WINTER HAVEN — A fourth grader at Elbert Elementary School was surrounded and hit by half a dozen boys in her class, but the school failed to notify the girl’s parents about the attack and then failed to protect the girl from a second incident.
“They never called us,” said Kristopher Alexander, the 10-year-old girl’s godmother.
According to Alexander and a report from the Winter Haven Police Department, it started at lunch on March 12 when a 12-year-old and several others allegedly threatened to beat her up if she didn’t eat all her lunch. They also criticized her for how much she eats.
The class went to P.E. after lunch and, according to the witnesses interviewed in the police report, that’s when the 12-year-old told his friends, “Get her, just like in the movies.” The boys surrounded her and hit and kicked her in the back and chest.

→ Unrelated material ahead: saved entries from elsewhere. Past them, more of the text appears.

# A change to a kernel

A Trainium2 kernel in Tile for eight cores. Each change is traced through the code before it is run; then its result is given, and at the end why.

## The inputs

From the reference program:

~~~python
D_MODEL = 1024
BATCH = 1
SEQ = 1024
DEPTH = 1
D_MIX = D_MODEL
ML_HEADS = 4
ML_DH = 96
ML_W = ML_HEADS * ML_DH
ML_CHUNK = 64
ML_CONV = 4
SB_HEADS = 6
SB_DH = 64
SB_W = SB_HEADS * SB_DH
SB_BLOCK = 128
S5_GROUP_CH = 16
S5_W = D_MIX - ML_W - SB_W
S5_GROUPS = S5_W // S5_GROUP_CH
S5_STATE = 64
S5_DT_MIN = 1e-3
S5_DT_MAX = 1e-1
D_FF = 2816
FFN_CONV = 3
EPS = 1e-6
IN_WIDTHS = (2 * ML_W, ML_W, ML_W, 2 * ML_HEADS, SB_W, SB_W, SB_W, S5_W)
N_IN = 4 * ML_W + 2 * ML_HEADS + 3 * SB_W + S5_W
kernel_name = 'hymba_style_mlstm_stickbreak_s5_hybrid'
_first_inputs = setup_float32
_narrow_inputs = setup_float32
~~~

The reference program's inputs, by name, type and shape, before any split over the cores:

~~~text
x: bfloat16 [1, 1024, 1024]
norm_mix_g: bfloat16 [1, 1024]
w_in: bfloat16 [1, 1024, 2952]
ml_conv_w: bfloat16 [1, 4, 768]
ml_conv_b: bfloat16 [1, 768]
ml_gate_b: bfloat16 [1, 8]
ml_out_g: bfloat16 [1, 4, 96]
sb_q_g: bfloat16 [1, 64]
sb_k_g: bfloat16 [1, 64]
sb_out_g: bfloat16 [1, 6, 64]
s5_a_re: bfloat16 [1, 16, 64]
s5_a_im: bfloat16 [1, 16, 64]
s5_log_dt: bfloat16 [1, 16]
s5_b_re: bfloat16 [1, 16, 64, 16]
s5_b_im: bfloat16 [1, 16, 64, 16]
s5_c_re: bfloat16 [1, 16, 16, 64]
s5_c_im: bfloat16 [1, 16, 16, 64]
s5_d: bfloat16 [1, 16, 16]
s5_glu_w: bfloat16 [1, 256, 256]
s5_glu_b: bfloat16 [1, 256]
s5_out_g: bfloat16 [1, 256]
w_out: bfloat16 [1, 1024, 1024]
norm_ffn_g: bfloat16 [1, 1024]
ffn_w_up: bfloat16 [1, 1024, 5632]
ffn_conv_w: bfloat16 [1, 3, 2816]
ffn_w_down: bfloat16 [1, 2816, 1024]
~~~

Alexander said the oldest boy has been bullying the girl most of the school year by repeatedly making fun of her weight. She also said the P.E. teacher, despite several witnesses telling her what happened, told the girl, “I can’t believe it if I did not see it,” according to the girl. Alexander said the teacher had been on her phone.
The students’ regular classroom teacher sent the girl to the clinic and the office but, because construction in the neighborhood interrupted landline phone service to the school, school officials did not call her parents. A text shared with The Ledger by Alexander shows Polk County School Superintendent Jacqueline Byrd expressed concern.
“I am glad that your daughter is doing better; however, an assault during school should not have occurred,” Byrd wrote. “This is not to be tolerated at school any time.”
School District spokesman Jason Geary said they regret any delays in communicating with the parents.
“Our staff strive to inform students’ families as soon as possible when they become aware of an incident at school,” Geary wrote in an email. “In this situation, nearby construction did interrupt phone service at Elbert Elementary.”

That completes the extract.